I will see if we can come up with something. We may just have to use a different SBOM tool.

reure1 commented 1 month ago

@kzantow btw there is a symlink for /etc/grub2.cfg and ../boot/grub2.cfg What are your permissions for /boot and /boot/grub2? On this system: /boot is 555 /boot/grub2 is 700 Both owned by root

kzantow commented 1 month ago

I just did a useradd joe and ran the scan as a non-root user with the default permissions/groups/etc.. The system has the same permissions you've indicated: /boot is 555 (dr-xr-xr-x) and /boot/grub2 is 700 (drwx------).

image

... and the user joe gets a typical permission error accessing these paths:

image
reure1 commented 1 month ago

I started looking at the code. This will give me a chance to learn a little Go. lstat is only on one place. So I will start there.

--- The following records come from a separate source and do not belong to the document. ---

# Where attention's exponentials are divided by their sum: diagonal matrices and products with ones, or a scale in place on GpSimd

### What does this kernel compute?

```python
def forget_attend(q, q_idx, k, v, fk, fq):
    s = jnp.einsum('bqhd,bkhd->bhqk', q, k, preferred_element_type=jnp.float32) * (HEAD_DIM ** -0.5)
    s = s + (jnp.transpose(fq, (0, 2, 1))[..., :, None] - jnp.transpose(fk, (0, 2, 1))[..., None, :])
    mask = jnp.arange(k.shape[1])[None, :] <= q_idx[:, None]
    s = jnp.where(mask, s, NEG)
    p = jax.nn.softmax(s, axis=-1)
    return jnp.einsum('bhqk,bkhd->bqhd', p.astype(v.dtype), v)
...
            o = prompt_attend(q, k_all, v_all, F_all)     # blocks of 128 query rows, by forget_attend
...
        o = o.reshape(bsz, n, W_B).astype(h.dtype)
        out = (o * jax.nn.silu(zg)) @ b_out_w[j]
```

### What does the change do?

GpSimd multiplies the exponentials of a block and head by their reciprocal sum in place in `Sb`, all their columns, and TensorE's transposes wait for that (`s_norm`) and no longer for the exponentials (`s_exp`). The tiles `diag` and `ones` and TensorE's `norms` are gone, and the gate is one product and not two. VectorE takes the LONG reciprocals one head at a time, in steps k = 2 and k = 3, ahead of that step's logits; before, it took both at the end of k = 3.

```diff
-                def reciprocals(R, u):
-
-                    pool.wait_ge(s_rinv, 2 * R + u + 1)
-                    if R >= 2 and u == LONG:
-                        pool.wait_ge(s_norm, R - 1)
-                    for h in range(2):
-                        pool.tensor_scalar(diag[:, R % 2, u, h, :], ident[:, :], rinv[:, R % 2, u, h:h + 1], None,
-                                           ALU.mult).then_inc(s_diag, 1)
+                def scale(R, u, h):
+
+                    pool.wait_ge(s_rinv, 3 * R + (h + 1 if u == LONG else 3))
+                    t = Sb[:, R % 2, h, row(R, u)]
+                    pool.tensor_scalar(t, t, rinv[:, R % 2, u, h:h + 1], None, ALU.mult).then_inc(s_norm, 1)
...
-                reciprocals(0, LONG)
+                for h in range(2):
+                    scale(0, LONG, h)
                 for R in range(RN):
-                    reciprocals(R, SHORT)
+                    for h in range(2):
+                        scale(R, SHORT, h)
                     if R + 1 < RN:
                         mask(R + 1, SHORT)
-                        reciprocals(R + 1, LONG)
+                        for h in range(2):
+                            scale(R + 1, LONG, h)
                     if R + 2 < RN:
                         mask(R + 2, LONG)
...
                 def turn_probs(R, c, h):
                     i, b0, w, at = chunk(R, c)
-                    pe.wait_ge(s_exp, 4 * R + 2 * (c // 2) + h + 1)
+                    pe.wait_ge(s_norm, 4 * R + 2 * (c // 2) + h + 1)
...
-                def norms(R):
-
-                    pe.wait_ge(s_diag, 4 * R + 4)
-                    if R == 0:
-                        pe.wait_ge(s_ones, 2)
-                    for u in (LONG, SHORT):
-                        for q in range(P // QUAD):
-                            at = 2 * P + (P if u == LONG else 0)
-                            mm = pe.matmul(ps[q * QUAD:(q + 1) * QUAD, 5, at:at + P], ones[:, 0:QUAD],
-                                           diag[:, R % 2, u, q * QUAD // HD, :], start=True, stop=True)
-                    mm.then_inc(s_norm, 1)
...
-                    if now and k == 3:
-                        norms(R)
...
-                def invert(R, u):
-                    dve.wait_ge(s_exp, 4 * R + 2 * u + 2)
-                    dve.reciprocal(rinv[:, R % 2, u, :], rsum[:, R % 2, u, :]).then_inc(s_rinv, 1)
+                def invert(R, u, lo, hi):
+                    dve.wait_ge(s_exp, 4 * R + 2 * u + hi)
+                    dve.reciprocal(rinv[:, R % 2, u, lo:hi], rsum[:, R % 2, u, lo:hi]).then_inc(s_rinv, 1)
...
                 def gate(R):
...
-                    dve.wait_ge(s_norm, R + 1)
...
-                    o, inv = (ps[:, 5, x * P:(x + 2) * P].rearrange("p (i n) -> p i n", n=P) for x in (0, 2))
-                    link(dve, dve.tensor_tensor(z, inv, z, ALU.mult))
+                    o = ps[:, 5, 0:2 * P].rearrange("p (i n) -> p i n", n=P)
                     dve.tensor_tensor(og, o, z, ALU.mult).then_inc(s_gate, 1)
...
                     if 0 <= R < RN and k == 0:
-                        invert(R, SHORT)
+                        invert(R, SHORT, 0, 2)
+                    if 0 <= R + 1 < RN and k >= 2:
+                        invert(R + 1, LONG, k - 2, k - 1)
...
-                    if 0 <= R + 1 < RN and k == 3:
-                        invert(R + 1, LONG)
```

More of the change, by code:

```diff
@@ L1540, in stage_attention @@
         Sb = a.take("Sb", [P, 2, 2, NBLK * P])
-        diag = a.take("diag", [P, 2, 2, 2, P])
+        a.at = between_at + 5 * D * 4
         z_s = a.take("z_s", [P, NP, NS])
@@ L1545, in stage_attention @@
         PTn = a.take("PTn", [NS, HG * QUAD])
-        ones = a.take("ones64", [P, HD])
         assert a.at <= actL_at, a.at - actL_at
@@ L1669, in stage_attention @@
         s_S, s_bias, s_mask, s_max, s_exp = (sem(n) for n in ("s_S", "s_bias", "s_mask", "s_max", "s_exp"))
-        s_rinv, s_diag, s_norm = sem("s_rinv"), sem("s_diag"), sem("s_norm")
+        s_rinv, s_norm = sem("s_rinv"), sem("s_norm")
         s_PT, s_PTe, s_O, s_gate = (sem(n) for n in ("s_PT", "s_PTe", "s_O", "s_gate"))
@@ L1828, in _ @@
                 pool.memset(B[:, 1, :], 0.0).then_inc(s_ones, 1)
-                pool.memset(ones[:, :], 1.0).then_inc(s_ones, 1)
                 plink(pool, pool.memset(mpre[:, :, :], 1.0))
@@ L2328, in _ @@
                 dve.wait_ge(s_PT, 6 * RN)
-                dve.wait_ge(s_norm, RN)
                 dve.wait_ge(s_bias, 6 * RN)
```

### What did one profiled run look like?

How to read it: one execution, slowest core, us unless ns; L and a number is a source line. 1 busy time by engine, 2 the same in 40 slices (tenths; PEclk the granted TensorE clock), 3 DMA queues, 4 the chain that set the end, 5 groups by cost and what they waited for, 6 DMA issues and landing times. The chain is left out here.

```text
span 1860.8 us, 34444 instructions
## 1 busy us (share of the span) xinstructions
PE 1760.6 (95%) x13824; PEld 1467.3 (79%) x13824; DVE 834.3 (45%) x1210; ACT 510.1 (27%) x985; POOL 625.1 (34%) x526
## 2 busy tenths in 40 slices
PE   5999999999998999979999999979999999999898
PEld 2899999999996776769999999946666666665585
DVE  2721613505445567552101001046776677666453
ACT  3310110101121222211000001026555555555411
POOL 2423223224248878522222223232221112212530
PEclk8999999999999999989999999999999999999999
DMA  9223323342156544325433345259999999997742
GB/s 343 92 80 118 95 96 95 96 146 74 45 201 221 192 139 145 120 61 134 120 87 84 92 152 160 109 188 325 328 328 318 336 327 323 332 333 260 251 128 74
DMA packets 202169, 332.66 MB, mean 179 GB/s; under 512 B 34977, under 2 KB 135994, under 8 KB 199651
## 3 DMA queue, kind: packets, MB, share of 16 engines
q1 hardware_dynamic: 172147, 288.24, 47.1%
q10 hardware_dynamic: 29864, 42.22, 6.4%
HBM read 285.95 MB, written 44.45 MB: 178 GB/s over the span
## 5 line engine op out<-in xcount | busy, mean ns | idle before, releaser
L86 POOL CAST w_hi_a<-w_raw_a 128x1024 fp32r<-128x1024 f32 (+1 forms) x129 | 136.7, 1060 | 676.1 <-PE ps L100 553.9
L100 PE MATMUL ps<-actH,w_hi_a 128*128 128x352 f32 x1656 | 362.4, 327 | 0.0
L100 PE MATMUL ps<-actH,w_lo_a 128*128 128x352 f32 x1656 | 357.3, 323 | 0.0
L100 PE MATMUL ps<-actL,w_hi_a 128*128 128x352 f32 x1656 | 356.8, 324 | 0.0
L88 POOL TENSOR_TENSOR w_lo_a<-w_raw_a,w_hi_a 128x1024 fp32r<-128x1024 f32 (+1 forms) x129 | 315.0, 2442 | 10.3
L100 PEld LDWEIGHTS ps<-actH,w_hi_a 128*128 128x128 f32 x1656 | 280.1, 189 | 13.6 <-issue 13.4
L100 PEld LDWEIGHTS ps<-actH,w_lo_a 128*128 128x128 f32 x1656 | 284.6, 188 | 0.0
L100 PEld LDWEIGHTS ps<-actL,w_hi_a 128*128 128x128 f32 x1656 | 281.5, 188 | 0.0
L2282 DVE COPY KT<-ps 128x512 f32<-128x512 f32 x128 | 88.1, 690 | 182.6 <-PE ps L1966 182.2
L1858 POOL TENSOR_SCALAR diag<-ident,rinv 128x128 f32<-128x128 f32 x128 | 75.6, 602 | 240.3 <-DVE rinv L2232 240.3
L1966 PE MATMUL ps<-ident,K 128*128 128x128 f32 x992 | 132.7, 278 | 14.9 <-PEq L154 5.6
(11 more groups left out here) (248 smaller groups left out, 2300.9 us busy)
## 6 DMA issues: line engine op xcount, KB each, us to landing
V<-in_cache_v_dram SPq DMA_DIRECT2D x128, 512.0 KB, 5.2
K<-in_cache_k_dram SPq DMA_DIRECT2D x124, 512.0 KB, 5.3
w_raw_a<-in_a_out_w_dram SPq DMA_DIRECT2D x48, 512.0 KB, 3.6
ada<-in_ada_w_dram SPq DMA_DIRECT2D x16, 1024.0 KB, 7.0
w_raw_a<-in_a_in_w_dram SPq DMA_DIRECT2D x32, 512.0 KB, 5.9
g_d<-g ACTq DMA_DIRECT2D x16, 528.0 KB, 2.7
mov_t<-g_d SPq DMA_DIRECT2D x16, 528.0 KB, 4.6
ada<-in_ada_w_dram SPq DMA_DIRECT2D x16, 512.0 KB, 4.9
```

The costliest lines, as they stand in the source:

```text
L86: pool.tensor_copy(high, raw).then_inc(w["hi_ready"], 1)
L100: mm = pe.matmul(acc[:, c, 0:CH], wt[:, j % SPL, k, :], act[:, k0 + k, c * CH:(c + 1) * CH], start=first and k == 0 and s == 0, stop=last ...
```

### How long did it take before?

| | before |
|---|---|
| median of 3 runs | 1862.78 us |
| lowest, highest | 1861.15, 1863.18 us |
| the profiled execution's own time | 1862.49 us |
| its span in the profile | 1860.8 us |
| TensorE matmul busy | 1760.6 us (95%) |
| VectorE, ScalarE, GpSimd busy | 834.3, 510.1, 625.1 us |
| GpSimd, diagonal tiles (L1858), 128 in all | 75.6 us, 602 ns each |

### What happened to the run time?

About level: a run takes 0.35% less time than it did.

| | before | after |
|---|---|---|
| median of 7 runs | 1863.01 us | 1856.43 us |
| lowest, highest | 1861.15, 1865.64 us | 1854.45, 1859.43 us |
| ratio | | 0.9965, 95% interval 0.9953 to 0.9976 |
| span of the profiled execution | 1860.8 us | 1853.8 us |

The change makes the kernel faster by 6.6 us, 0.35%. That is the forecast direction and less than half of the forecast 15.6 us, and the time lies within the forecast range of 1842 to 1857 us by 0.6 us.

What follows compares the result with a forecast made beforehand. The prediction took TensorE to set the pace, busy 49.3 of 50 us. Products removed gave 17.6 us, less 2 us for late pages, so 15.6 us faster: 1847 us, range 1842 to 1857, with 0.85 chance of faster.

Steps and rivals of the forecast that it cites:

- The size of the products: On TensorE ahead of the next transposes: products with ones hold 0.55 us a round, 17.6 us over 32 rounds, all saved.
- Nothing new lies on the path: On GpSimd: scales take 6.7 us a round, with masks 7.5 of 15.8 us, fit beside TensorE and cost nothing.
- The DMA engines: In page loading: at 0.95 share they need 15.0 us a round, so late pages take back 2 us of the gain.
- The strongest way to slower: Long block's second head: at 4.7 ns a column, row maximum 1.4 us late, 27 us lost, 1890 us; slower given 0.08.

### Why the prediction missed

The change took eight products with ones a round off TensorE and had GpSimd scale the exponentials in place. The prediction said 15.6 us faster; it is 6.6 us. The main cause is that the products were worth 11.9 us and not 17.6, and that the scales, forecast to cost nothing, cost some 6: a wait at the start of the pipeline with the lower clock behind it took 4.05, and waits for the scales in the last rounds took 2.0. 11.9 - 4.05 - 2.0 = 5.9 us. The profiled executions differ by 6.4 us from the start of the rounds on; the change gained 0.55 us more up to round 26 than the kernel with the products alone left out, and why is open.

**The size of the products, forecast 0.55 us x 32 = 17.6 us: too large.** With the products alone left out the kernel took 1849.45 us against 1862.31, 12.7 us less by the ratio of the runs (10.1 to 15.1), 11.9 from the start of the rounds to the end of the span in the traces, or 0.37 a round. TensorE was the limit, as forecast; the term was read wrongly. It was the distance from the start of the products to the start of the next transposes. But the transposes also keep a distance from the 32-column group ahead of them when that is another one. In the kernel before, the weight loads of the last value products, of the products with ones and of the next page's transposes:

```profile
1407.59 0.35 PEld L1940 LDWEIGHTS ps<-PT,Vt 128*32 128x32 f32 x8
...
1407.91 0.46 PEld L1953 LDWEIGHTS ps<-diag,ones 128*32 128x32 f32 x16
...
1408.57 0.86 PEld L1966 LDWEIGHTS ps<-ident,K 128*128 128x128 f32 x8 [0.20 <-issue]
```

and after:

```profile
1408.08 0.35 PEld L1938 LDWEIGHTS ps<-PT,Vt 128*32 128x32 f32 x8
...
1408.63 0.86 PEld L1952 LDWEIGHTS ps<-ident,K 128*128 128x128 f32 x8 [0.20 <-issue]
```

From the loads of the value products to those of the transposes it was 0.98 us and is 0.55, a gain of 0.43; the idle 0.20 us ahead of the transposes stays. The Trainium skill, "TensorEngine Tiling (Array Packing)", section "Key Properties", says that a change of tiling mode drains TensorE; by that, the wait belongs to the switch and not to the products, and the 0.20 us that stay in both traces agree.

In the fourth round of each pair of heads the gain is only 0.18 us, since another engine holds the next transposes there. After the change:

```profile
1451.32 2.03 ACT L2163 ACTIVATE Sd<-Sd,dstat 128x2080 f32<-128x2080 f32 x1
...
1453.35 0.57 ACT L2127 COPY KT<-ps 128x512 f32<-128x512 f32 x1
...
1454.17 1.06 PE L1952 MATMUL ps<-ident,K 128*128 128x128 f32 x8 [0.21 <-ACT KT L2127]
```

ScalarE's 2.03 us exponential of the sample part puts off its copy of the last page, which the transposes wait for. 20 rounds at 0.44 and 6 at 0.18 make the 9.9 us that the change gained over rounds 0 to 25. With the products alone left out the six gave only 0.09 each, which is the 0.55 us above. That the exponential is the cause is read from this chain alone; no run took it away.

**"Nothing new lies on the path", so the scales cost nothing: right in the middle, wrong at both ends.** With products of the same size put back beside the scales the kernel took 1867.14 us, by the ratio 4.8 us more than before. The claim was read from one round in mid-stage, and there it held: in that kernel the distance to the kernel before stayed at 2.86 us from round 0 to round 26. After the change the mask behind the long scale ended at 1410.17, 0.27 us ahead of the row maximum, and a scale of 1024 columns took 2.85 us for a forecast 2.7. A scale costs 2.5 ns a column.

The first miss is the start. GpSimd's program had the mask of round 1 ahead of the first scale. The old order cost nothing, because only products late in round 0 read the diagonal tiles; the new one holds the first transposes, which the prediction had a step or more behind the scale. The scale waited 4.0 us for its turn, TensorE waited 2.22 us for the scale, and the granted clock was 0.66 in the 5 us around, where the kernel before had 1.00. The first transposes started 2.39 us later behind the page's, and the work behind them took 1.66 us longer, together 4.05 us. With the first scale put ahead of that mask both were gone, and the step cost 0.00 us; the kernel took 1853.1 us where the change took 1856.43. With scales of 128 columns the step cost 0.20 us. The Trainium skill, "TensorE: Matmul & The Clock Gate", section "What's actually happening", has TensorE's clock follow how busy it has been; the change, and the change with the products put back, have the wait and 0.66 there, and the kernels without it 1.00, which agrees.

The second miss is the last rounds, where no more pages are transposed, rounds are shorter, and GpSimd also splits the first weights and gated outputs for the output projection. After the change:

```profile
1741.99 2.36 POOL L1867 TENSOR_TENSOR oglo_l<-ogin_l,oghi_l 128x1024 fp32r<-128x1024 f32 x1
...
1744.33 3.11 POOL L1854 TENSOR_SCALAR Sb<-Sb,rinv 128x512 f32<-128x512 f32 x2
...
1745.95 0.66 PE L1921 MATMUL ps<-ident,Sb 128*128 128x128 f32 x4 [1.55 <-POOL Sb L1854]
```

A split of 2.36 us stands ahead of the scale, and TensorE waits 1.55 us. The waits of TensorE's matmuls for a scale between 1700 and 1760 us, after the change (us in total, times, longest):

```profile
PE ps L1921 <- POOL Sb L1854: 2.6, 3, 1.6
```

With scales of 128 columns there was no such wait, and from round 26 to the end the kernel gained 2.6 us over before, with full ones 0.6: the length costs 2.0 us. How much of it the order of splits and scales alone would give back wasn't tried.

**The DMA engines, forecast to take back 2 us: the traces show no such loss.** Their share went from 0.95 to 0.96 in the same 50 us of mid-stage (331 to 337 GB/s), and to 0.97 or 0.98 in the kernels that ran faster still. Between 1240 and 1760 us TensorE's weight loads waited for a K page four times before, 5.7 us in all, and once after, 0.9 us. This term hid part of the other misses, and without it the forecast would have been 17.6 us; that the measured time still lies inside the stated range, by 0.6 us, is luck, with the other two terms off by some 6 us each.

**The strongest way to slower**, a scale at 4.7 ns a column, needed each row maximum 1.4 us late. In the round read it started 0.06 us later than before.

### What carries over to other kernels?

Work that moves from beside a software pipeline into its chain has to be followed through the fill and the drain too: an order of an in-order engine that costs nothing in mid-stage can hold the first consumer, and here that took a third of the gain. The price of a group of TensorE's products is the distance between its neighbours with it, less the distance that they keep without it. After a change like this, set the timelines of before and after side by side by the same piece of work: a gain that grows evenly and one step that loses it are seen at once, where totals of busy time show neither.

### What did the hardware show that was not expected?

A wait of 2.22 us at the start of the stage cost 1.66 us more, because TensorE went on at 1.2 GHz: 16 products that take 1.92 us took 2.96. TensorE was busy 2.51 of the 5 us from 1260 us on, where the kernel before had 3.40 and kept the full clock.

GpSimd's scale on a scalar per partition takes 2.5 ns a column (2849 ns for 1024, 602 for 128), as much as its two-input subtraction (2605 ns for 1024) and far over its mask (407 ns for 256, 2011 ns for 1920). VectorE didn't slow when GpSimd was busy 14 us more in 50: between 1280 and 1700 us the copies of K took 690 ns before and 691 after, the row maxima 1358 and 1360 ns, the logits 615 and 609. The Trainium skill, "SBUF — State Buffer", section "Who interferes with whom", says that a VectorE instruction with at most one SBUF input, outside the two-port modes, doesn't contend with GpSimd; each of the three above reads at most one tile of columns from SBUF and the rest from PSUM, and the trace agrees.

syft/internal/fileresolver/directory_indexer.go:218
reure1 commented 1 month ago

I had to work on something else for a few days. I'm glad to see someone else had the issue and could easily reproduce it.

reure1 commented 1 month ago

@kzantow, I came up with a quick fix. In syft/internal/fileresolver/directory_indexer.go I changed line 91 from:

return fmt.Errorf("unable to index filesystem path=%q: %w, currentPath, err)

to:

log.WithFields("path", currentPath).Warn("unable to index filesystem path")
continue
willmurphyscode commented 1 month ago

@reure1 that's a good idea! It would be great if we could report this as part of our new "known unknowns" feature which was added by https://github.com/anchore/syft/pull/2998/.

What we would like is for the directory_indexer to be able to use unknowns.Appendf to add to a slice of errors files that it didn't have permissions for, similar to what catalogers do:

https://github.com/anchore/syft/blob/5d165e0230403821efd0608500b7cdd1e66316c5/syft/pkg/cataloger/golang/scan_binary.go#L48-L51

However, there might be additional wiring needed to make this work from inside a resolver (above link is to a cataloger, not a resolver).

If you'd like to pick this up, just let us know! We're happy to help.